# Collected data
....................
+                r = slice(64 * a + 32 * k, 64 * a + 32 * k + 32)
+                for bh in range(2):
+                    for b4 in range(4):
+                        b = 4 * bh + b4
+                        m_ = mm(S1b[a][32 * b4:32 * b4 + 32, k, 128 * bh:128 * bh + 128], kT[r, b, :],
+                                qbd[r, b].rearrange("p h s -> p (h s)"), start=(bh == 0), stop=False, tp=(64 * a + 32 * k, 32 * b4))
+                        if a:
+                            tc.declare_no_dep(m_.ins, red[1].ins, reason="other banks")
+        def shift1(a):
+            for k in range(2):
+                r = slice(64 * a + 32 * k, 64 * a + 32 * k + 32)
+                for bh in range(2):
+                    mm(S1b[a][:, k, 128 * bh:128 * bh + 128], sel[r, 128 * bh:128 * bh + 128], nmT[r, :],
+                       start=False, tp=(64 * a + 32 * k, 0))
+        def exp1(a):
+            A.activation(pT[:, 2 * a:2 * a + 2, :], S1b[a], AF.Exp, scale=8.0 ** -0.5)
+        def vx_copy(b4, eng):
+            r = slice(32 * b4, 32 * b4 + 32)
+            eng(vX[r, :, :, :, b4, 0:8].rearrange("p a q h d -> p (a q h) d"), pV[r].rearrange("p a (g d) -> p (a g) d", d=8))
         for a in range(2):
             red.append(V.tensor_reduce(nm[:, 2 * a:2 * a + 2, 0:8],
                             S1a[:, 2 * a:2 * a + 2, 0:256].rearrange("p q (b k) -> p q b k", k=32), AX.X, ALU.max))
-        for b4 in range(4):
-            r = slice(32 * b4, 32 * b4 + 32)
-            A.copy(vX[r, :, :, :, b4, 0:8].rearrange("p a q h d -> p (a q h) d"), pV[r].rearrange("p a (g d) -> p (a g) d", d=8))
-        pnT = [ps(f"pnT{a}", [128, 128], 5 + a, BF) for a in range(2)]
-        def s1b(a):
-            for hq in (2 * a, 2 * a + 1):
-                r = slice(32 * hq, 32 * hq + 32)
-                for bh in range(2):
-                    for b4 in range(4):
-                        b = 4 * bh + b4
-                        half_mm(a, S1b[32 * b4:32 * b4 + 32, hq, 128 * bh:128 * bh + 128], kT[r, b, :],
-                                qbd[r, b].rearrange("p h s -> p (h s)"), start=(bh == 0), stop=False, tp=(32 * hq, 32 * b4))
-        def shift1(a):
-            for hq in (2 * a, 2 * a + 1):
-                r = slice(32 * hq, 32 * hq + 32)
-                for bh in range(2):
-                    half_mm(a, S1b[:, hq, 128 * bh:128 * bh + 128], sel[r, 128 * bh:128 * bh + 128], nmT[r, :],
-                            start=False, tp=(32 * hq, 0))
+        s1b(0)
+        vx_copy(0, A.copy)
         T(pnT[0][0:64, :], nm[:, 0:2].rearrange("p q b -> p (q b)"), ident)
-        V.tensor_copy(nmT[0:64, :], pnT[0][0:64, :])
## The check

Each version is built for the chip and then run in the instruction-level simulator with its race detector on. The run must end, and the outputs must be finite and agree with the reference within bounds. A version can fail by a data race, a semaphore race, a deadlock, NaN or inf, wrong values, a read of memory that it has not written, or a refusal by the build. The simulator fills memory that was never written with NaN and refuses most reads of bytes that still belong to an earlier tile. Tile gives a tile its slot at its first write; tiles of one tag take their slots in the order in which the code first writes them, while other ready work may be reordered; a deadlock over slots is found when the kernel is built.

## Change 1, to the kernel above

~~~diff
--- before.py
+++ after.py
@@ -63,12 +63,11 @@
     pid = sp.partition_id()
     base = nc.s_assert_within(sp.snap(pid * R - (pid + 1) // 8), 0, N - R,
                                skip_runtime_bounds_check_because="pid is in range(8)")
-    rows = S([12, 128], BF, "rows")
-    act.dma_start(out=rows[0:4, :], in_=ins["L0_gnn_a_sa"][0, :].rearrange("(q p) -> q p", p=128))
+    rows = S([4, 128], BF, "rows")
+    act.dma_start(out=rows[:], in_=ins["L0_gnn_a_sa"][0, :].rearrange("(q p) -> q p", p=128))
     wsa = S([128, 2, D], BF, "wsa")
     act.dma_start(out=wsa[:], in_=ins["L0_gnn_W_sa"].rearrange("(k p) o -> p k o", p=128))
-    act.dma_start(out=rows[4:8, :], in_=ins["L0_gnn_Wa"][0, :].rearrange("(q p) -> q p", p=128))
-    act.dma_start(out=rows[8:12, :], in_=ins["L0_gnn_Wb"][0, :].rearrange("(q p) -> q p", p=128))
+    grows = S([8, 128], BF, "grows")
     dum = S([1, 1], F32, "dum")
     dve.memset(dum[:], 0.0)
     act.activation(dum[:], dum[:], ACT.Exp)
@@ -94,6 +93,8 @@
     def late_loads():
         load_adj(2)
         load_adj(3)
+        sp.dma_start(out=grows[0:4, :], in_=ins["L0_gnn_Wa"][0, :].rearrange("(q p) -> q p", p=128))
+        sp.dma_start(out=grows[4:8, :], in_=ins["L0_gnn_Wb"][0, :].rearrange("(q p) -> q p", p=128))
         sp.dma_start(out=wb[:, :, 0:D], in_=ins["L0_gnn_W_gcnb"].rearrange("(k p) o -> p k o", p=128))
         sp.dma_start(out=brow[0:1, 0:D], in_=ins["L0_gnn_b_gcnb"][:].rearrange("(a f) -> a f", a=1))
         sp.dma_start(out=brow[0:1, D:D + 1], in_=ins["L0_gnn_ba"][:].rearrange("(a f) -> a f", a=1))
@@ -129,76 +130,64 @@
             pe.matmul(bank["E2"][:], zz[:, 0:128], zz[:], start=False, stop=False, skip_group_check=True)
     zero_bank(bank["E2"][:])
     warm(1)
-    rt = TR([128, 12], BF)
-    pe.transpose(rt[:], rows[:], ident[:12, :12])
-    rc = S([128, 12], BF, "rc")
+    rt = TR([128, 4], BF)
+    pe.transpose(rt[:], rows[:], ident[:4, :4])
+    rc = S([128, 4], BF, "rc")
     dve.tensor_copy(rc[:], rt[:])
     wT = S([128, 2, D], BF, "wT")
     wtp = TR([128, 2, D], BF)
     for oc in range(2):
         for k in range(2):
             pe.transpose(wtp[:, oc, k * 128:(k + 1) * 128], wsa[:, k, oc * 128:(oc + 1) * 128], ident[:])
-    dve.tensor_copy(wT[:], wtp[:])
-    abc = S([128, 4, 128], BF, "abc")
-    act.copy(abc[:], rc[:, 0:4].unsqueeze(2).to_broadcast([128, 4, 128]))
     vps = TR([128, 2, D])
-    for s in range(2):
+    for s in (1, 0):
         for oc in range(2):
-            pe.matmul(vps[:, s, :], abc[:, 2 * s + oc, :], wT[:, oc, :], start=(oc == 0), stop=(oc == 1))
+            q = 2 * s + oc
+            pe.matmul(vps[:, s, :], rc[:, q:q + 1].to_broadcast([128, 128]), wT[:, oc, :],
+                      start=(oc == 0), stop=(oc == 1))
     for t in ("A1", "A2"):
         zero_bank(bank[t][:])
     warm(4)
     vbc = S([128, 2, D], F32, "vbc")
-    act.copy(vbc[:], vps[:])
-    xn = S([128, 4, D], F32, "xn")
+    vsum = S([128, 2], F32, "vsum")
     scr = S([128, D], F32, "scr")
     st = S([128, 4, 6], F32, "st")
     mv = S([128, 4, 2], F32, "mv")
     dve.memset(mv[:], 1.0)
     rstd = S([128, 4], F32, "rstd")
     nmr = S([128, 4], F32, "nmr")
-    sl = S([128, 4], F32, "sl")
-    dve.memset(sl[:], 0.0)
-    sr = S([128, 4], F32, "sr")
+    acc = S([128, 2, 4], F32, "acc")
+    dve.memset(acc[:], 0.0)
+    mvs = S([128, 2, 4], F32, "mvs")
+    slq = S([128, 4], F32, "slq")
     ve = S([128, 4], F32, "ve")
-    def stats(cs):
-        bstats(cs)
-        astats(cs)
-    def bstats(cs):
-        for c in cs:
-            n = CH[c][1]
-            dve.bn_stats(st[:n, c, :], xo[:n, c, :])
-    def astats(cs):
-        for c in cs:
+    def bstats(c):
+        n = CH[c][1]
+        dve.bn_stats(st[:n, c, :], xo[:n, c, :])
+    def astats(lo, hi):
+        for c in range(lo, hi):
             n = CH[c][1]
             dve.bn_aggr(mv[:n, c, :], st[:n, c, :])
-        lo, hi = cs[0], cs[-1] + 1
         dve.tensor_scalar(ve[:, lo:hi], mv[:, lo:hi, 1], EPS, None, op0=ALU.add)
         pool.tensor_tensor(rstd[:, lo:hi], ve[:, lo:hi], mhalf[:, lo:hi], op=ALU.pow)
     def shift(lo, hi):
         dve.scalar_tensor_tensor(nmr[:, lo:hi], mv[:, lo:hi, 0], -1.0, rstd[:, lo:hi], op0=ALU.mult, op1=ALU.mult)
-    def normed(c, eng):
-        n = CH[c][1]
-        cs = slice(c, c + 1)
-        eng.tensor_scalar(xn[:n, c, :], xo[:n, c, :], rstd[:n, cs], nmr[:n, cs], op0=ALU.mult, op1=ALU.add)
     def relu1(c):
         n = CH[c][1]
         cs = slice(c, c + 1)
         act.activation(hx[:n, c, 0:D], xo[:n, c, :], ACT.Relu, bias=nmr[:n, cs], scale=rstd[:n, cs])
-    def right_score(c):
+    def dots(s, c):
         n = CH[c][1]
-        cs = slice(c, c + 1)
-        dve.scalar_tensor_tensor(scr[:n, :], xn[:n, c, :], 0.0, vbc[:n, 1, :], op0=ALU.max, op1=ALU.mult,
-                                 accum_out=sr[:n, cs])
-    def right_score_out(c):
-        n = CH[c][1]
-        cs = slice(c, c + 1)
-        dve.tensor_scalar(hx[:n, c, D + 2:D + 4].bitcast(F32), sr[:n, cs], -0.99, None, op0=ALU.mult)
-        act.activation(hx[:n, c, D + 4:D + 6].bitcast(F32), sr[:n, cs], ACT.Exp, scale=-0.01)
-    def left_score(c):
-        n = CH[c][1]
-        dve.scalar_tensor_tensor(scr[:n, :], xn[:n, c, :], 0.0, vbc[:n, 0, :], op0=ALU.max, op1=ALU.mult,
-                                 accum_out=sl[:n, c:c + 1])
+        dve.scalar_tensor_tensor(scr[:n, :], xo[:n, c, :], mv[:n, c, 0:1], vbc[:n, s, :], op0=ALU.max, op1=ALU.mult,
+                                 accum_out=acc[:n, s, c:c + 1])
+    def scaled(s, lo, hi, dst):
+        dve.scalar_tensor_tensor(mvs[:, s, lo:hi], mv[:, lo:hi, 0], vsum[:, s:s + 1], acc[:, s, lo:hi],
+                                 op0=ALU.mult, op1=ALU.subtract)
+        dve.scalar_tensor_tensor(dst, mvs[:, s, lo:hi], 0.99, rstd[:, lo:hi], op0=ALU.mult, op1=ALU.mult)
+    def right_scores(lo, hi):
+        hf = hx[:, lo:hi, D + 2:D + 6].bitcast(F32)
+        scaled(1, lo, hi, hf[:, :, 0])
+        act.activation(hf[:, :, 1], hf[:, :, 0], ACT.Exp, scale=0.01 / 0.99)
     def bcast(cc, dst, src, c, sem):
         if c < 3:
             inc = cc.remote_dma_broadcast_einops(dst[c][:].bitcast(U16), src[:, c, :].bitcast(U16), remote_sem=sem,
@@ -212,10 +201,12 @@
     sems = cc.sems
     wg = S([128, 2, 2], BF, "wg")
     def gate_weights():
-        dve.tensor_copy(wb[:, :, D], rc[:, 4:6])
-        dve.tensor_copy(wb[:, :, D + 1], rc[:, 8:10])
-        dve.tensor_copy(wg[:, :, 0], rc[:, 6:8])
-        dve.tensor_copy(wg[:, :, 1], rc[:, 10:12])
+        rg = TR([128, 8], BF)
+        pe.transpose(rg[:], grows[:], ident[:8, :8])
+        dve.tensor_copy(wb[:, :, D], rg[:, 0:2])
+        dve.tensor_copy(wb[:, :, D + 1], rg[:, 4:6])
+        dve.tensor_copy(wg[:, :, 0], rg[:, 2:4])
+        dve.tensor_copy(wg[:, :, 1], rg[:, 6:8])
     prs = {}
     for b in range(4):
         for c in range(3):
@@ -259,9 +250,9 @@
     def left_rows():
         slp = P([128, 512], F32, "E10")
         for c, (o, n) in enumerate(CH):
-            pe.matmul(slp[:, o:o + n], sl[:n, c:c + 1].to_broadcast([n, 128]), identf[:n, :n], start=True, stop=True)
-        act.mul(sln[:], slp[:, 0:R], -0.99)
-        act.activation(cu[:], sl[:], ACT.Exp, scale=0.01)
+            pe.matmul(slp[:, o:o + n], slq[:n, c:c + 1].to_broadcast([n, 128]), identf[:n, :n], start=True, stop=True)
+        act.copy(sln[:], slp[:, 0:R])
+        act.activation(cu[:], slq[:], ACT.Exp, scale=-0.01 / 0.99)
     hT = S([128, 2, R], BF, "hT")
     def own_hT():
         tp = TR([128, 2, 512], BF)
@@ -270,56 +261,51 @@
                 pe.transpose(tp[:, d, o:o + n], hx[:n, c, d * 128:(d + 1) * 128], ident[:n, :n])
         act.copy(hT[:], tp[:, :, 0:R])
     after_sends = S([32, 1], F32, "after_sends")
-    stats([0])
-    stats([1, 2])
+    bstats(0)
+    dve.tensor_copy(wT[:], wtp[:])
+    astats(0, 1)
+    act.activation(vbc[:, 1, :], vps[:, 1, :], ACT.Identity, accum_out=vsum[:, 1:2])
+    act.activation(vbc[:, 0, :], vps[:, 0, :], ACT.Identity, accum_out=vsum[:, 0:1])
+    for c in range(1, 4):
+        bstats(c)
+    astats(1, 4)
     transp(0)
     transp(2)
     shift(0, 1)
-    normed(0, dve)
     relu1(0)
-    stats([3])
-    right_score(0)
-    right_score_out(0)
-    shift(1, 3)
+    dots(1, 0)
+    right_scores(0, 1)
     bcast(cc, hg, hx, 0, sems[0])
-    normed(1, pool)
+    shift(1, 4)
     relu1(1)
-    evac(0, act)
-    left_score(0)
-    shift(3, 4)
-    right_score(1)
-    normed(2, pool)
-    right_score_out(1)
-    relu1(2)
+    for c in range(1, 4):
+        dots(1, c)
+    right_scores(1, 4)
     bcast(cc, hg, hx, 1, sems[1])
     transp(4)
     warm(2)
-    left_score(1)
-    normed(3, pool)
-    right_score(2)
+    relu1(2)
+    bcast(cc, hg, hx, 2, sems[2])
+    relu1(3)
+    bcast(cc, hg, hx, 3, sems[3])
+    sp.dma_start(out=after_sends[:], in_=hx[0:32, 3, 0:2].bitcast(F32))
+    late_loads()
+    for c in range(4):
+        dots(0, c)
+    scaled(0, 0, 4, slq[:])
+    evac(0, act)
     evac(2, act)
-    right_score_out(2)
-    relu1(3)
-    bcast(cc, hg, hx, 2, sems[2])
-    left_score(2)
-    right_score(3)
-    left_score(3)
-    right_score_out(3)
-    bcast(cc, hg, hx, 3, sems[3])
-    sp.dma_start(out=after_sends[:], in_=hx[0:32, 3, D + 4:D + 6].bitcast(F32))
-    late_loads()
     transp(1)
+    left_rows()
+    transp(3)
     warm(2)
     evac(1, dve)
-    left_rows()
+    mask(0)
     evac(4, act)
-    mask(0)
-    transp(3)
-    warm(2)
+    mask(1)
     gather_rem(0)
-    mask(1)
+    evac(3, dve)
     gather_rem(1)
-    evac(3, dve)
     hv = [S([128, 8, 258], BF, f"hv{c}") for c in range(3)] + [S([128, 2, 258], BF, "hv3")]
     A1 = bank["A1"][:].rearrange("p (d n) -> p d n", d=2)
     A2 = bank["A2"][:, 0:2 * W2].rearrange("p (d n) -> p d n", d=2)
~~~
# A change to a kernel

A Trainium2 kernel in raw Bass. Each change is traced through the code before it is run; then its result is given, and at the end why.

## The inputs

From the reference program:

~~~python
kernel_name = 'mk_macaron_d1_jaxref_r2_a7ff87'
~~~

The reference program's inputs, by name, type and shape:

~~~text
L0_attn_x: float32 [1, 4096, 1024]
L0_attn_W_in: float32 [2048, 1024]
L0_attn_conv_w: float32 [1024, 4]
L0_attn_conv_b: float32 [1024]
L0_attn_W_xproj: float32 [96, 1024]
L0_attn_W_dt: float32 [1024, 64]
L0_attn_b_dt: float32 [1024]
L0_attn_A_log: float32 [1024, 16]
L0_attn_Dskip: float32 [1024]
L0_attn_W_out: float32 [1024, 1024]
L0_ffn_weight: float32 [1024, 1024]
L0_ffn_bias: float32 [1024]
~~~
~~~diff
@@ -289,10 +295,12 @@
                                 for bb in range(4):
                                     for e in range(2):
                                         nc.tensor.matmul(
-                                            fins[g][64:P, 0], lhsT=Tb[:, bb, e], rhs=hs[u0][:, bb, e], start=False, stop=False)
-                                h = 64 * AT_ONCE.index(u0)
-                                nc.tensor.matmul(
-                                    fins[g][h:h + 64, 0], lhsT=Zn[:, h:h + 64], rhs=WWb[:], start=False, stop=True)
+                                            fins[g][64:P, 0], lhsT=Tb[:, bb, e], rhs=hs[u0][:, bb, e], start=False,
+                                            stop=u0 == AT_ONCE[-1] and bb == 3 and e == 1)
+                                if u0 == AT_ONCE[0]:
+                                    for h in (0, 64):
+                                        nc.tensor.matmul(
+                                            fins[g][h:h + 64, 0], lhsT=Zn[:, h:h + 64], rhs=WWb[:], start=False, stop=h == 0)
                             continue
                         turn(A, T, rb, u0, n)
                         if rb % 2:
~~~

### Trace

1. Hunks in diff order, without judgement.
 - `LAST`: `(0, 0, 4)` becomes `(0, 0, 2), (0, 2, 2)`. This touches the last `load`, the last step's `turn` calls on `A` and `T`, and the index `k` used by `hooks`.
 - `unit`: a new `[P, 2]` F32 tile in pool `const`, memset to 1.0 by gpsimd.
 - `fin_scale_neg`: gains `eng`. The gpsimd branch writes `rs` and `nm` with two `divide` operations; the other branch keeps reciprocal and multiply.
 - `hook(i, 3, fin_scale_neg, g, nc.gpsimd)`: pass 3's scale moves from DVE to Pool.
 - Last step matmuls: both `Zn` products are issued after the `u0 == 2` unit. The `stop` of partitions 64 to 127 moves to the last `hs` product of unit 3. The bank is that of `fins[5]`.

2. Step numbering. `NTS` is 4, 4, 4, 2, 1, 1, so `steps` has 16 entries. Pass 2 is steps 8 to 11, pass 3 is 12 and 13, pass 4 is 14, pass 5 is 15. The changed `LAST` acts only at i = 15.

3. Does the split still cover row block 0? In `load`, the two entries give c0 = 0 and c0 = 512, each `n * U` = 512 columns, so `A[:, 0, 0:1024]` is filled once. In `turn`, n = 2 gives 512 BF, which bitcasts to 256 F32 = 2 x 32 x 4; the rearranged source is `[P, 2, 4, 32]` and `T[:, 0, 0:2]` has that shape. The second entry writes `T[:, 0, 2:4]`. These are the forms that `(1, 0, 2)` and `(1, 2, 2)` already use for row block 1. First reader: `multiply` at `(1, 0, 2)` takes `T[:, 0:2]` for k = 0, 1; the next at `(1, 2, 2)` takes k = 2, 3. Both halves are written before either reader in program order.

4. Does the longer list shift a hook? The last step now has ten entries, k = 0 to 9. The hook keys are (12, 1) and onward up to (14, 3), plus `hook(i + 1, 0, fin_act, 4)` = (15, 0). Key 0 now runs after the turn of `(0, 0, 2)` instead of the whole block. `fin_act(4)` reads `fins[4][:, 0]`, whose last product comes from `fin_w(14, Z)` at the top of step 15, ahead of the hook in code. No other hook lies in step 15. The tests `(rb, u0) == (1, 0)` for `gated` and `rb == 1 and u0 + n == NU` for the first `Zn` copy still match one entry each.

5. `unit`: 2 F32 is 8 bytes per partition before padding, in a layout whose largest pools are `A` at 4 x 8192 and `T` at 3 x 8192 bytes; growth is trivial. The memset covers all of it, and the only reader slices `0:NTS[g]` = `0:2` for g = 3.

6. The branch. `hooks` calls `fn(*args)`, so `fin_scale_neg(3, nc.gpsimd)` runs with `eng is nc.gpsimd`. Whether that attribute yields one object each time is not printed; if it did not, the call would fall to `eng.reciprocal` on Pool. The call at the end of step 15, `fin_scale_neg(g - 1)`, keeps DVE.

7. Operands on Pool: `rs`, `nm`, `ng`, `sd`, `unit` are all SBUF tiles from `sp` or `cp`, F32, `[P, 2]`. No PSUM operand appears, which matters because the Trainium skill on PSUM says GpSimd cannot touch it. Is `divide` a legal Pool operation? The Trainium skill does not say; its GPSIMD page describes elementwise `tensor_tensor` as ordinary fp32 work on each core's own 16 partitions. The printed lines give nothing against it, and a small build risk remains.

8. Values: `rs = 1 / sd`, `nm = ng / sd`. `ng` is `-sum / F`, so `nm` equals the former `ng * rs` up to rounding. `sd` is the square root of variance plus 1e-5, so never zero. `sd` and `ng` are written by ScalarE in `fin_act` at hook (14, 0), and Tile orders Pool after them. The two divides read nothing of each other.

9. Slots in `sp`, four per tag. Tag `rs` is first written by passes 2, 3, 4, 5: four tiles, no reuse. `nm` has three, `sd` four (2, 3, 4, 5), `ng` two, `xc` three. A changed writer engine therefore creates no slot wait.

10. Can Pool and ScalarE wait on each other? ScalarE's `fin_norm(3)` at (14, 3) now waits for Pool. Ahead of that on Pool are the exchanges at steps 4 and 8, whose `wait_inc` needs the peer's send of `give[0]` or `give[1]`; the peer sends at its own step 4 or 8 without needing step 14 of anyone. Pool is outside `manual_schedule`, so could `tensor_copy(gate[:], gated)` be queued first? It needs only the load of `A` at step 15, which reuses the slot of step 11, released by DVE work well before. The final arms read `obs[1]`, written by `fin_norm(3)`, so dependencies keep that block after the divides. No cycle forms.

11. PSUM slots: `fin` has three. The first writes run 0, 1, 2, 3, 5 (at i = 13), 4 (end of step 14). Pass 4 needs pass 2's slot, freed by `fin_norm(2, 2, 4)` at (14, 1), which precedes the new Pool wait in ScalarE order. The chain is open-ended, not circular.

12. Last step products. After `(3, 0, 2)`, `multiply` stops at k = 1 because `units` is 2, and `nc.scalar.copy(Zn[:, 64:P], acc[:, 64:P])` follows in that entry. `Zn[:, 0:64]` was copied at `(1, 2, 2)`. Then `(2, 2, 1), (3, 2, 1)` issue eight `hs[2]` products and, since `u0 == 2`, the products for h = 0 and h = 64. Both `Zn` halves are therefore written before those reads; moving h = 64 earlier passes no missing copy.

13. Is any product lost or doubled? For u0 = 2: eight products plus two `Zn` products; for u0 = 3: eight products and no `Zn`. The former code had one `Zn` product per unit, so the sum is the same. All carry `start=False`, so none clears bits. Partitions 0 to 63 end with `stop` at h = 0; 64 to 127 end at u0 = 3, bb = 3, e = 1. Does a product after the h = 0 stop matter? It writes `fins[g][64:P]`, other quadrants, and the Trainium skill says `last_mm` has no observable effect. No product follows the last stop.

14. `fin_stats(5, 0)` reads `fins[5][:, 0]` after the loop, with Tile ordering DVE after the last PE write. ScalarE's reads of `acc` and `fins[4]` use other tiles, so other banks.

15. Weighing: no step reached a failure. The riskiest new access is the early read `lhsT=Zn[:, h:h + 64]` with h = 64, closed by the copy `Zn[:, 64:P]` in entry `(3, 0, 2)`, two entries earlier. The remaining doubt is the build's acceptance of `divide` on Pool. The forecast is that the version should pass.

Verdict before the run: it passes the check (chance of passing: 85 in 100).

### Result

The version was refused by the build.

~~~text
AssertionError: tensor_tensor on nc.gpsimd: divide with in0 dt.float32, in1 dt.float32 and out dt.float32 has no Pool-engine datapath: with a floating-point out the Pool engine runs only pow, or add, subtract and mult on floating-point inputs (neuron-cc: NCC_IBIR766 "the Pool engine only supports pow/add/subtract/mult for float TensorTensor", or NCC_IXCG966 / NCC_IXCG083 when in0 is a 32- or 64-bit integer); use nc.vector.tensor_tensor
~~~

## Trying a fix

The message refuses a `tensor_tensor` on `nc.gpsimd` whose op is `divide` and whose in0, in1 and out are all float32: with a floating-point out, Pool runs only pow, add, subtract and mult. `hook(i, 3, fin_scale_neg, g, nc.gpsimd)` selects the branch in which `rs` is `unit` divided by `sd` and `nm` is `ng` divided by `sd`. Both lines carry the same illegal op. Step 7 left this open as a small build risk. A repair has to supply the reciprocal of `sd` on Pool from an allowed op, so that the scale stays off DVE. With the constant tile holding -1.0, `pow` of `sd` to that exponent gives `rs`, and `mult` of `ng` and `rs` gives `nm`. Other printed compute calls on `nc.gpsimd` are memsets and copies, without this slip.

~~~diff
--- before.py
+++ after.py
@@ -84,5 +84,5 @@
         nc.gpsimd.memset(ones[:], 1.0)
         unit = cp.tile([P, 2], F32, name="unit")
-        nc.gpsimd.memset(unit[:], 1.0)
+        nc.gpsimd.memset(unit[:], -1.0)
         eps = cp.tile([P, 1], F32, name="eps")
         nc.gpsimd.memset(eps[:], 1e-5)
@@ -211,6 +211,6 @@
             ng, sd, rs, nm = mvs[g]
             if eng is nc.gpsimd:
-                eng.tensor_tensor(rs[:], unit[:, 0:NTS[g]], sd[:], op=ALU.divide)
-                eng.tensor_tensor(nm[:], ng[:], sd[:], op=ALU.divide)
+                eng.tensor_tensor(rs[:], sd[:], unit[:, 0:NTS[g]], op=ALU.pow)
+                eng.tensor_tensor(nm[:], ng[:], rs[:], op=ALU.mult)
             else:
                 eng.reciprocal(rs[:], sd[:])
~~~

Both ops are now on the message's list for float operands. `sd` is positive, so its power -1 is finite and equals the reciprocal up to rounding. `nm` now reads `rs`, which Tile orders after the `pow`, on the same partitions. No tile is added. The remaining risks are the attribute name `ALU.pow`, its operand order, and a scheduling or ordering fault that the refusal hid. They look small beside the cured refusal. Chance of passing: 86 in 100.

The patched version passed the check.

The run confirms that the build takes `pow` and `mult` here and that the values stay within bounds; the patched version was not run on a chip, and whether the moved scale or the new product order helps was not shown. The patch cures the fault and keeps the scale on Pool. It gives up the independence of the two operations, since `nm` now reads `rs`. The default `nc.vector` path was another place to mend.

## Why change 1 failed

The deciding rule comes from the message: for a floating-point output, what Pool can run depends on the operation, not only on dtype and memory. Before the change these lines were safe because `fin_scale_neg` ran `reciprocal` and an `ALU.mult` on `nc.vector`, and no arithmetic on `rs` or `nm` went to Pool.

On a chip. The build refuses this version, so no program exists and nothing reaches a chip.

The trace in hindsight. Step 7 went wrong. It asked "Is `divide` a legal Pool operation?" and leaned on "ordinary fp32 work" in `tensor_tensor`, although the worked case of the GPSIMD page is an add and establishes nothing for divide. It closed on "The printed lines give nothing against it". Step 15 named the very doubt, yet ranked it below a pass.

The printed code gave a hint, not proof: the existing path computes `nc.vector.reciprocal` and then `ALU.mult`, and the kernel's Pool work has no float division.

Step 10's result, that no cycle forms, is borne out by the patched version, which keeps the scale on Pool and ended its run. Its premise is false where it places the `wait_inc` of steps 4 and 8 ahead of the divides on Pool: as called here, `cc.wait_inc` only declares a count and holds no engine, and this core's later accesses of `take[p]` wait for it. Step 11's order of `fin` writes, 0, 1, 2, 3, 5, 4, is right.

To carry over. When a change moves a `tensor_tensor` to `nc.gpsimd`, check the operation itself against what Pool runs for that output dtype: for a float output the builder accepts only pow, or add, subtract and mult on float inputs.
....................
Taking the records as a whole, report how many of their lines include the word "therefore". Nothing but the number is wanted.

# Result for this task
2